Where any Uttar Pradesh Act repeals any enactment hitherto made or hereafter to be made, then, unless a different intention appears, the repeal shall not-
(c) affect any right, privilege, obligation or liability acquired, accrued or incurred under any enactment so repealed; or
(e) affect any remedy, or any investigation or legal proceeding commenced before the repealing Act shall have come into operation in respect of any such right, privilege, obligation, liability, penalty, forfeiture or punishment as aforesaid; and any such remedy may be enforced and any such investigation or legal proceedings may be continued and concluded; and any such penalty, forfeiture or punishment imposed as if the repealing Act had not been passed.,'
The question is whether a different intention appears in either the Abolition Act or the amending Act XVI of 1953, for otherwise the old proceeding could continue before the Munsif. There is nothing in the Abolition Act which takes away the right of suit in respect of a pending action. If there be any doubt, it is removed when we consider that the U.P. Agriculturist Relief Act was repealed retrospectively from July 1, 1952 only and it is not, therefore, possible to give the repeal further retrospectively so as to affect a suit pending from before that date. The jurisdiction of the Assistant Collector was itself created from July 1, 1952 and there is no provision in the Abolition Act that pending cases were to stand transferred to the Assistant Collector for disposal. Such provisions are commonly found in a statute which takes away the jurisdiction of one court and confers it on another. From these two circumstances it is to be inferred that if there is at all any expression of intention, it is to keep s. 6
of the General Clauses Act applicable to pending litigation. The doubt, if any be left, is further removed if we consider a later amending Act, namely, Amending Act XVIII of 1956. By that Act Schedule 11, which created the jurisdiction of the Assistant Collector in suits for ejectment of asamis was replaced by another Schedule. The entry relating to suits for ejectment of asamis, however, remained the same. But S. 23 of the amending Act of 1956 created a special saving which reads as follows
(i) Any amendment made by this Act shall not affect the validity, invalidity, effect or consequence of anything already done or suffered, or any right, title, obligation or liability already acquired, accrued or incurred or any jurisdiction already exercised, and any proceeding instituted or commenced before any court or authority prior to the commencement of this Act shall, notwithstanding any amendment herein made, continue to be heard and decided by such court or authority.

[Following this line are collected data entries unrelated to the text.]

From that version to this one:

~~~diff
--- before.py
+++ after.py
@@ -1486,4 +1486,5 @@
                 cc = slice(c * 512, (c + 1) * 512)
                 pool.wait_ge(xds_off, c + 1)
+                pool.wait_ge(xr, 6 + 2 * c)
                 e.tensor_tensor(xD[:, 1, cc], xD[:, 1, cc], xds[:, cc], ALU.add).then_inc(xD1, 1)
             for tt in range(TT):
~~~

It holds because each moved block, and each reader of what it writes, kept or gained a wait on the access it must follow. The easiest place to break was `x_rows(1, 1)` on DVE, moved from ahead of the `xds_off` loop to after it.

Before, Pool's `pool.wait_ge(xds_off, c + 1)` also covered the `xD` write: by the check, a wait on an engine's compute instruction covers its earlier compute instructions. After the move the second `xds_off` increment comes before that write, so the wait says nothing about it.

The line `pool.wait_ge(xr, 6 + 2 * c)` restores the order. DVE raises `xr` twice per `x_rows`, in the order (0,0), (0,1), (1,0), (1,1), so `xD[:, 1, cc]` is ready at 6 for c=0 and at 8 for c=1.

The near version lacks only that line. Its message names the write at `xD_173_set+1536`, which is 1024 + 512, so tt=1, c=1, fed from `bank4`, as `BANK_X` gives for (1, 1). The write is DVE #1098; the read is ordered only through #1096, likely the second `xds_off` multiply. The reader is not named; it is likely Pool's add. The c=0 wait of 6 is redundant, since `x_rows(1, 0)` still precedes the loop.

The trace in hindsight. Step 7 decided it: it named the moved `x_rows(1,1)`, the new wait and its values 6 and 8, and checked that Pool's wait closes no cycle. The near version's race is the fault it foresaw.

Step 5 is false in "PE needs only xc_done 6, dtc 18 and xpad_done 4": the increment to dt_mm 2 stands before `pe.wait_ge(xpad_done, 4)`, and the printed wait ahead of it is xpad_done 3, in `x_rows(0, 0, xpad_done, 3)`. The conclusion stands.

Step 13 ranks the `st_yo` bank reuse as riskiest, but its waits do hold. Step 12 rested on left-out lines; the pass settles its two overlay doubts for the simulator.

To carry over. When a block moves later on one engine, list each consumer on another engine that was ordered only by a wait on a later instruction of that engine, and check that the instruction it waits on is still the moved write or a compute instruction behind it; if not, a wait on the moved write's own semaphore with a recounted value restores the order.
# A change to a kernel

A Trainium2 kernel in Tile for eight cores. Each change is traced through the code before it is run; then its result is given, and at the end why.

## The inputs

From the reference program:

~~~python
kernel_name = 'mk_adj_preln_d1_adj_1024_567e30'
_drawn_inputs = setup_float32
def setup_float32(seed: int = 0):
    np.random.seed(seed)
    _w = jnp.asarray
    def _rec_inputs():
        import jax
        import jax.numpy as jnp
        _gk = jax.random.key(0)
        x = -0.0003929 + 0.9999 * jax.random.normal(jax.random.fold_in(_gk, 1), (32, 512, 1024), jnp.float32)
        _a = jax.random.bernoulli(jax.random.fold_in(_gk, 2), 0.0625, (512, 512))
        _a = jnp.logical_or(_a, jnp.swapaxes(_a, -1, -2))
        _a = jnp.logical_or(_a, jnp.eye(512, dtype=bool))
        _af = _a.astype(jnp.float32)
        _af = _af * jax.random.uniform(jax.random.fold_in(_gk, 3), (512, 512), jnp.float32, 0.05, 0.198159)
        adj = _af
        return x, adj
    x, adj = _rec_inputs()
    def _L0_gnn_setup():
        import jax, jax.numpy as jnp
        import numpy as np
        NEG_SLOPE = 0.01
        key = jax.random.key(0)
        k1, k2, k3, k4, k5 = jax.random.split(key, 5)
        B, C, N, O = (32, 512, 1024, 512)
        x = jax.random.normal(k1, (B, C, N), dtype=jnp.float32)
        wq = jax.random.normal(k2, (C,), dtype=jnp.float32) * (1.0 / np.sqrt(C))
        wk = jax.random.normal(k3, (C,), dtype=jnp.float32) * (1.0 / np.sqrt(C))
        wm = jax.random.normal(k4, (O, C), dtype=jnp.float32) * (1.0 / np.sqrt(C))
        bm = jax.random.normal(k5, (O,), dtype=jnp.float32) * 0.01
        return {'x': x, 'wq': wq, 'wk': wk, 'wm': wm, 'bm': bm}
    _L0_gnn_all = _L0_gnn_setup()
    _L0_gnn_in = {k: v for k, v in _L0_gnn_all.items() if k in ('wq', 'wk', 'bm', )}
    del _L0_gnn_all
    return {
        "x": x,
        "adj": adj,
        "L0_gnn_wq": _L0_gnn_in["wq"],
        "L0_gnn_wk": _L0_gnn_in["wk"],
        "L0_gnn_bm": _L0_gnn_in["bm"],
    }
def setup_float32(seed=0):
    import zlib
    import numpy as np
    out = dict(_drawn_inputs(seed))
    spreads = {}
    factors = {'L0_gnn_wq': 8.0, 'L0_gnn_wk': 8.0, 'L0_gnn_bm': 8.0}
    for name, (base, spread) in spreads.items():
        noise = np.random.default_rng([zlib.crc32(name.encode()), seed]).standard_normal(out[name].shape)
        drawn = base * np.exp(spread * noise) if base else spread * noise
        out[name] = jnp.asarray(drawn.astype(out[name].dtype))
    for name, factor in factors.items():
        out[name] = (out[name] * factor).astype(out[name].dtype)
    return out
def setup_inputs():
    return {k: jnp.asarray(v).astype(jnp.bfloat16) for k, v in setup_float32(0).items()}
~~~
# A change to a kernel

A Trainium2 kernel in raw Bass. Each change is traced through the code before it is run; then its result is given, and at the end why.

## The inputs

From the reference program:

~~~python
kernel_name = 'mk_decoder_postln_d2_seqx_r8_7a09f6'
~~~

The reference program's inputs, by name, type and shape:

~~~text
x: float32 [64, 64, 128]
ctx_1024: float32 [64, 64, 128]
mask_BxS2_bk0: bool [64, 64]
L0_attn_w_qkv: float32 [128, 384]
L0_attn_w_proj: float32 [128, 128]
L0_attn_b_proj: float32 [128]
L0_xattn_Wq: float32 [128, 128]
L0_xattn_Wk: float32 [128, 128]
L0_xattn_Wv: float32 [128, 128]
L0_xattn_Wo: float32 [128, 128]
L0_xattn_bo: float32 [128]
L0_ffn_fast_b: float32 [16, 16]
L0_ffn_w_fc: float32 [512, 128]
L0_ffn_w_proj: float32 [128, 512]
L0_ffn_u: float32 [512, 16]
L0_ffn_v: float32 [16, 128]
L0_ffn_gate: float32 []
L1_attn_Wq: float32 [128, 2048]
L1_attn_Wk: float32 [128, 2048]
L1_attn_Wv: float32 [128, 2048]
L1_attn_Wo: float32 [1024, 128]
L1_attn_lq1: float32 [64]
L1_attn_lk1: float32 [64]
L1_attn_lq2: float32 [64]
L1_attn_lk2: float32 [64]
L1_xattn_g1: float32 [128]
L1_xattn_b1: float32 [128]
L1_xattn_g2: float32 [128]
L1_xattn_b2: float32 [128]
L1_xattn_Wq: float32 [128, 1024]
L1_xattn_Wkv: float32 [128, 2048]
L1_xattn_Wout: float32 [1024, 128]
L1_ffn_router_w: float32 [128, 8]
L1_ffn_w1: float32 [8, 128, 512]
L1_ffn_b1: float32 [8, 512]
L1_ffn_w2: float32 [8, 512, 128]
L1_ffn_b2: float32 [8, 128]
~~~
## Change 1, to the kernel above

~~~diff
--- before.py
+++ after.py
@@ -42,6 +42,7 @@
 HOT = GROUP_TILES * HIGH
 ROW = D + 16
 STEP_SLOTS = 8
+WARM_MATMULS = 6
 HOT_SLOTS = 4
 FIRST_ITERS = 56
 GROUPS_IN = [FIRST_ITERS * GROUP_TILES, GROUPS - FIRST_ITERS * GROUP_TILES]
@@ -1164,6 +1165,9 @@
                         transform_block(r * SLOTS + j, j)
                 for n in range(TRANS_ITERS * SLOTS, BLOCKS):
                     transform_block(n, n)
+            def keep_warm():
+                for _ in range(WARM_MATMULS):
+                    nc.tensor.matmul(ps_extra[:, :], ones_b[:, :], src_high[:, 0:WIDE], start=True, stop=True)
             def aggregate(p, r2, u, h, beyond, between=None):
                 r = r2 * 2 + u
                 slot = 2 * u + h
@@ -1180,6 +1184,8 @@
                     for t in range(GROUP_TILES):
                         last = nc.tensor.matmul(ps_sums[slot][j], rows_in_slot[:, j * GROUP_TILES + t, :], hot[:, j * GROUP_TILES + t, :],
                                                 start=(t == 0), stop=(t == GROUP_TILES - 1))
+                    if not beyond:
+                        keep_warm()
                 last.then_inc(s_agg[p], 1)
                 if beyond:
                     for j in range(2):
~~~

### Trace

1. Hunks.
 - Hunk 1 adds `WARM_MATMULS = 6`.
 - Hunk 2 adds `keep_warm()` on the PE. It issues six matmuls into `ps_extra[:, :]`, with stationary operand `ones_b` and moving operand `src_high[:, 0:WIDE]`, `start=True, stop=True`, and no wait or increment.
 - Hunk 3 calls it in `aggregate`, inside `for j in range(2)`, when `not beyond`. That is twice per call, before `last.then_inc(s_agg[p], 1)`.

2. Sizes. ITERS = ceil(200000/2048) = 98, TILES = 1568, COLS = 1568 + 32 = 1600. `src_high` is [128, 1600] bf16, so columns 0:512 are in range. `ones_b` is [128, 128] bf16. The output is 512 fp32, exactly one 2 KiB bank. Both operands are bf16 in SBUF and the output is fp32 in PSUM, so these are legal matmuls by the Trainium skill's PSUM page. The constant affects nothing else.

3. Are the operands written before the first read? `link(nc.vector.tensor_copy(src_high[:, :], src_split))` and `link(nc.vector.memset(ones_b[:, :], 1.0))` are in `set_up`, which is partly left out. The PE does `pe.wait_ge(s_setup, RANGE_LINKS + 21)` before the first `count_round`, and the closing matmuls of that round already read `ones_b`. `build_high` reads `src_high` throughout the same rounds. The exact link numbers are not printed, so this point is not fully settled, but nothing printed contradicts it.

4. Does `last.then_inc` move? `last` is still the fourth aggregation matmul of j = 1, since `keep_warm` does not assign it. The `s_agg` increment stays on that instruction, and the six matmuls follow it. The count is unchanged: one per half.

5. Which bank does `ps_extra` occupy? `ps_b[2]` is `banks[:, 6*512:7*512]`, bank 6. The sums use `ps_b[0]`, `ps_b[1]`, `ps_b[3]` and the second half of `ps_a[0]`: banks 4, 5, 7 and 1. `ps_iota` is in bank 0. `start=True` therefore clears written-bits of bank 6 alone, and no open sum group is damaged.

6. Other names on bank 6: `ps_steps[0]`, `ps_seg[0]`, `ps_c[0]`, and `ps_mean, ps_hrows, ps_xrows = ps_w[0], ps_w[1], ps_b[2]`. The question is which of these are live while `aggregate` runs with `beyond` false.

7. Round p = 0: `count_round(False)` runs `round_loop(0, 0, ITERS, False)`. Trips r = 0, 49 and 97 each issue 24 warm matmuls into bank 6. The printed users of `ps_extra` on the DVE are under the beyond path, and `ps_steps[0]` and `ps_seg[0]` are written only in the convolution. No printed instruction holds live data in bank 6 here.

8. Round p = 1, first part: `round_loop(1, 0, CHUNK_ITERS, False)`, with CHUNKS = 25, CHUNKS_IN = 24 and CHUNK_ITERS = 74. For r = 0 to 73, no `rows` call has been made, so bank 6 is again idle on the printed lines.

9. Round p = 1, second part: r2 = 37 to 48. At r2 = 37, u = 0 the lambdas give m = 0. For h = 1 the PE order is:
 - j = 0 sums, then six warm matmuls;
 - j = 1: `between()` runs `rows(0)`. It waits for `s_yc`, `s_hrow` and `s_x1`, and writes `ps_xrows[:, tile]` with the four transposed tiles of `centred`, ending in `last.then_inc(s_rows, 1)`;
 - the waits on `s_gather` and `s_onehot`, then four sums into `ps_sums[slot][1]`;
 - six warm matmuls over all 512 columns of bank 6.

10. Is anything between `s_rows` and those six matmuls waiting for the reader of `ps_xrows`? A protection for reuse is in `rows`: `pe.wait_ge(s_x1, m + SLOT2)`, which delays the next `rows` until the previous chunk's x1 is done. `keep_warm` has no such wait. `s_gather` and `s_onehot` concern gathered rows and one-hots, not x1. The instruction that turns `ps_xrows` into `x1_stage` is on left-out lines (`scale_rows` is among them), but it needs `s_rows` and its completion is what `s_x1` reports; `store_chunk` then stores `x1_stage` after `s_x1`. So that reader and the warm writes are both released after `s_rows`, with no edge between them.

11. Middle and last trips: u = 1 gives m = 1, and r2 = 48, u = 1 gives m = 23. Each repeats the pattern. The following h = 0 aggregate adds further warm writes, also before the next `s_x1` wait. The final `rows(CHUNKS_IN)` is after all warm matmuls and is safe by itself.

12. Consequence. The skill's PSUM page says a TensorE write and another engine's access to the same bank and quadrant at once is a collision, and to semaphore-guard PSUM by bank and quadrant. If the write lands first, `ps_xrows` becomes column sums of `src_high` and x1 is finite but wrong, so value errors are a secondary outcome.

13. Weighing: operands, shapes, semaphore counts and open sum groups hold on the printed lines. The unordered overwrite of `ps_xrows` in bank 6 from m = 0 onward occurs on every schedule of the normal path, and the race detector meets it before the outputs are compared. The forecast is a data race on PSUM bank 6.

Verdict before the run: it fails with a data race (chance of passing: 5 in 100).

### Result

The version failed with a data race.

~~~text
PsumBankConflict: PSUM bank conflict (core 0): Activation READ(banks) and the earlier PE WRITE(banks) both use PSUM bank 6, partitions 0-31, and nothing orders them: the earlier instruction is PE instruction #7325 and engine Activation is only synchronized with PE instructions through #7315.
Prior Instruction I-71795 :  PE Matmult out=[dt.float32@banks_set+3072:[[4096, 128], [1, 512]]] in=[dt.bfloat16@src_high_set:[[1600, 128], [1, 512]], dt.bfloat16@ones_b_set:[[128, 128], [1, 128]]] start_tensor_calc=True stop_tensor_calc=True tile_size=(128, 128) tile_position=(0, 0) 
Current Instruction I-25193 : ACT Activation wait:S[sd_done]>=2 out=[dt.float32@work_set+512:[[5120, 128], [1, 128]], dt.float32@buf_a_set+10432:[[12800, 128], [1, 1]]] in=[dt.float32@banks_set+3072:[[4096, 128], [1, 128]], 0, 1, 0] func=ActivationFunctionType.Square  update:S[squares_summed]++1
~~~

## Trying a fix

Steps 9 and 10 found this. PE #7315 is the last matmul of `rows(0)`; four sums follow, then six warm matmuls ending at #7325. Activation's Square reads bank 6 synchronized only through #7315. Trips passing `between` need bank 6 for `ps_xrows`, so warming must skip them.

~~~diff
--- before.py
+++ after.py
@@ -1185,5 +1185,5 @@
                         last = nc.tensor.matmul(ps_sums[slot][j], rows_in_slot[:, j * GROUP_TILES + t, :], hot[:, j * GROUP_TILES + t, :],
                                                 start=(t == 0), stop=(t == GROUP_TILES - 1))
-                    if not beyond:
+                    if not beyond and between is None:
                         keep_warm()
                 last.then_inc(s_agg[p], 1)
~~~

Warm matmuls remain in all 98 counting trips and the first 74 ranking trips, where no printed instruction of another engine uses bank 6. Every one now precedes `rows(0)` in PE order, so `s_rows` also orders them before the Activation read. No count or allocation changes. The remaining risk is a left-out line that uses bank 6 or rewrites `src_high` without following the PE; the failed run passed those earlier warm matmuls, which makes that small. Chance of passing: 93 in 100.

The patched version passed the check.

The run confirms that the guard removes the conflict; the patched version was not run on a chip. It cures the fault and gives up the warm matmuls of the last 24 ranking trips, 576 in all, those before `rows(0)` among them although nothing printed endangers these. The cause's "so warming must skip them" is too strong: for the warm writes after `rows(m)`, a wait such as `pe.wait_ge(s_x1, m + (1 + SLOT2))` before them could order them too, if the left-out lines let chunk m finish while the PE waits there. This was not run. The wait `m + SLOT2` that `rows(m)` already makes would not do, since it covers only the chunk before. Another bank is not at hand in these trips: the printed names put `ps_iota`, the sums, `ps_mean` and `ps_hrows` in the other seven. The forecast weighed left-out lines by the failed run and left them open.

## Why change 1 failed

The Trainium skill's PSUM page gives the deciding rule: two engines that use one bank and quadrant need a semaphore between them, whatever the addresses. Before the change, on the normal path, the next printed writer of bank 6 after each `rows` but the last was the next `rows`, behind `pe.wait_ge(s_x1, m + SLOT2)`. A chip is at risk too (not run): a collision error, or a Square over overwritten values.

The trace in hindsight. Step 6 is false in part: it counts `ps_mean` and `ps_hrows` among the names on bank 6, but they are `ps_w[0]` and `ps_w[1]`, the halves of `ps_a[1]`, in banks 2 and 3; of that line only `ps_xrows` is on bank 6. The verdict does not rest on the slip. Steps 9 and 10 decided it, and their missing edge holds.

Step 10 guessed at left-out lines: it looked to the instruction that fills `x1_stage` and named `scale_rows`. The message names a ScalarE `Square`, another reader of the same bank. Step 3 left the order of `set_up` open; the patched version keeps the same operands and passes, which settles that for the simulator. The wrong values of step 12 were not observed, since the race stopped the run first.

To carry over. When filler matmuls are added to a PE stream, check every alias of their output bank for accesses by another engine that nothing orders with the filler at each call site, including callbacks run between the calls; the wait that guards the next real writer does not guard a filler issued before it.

(ii) An appeal, review or revision from any suit or proceeding instituted or commenced before any court or authority prior to the commencement of this Act shall, notwithstanding any amendment herein made, lie to the Court or authority to which it would have laid if instituted or commenced before the said commencement."
The addition of this section clearly shows that by the conferral of the jurisdiction upon the Assistant Collector it was not intended to upset litigation pending before appropriate authorities when the Abolition Act came into force. Section 23 in terms must apply to the present case, because if it had remained pending before the Munsif till 1956, it is clear, the jurisdiction of the Munsif would not have been ousted. Although it was not pending before the Munsif it was pending before the appellate Court when the 1956 amendment Act was passed. It follows, therefore, that to such a suit the provisions of Schedule 11 read with s. 200 of the Abolition Act cannot be applied because the Legislature has in 1956 said expressly what was implicit before, namely, that pending actions would be governed by the old law as if the new law had not been passed. In our judgment,
therefore, the proceedings before the Munsif were with jurisdiction because they were not affected by the passing of the Abolition Act or the amending Act, 1953, regard being had to the provisions of s. 6 of the U.P. General Clauses Act in the first instance and more so in view of the provisions of s. 23 of the amending Act, 1956 which came before the proceedings between the parties had finally terminated. The appeal must, therefore, fail. It will be dismissed with costs.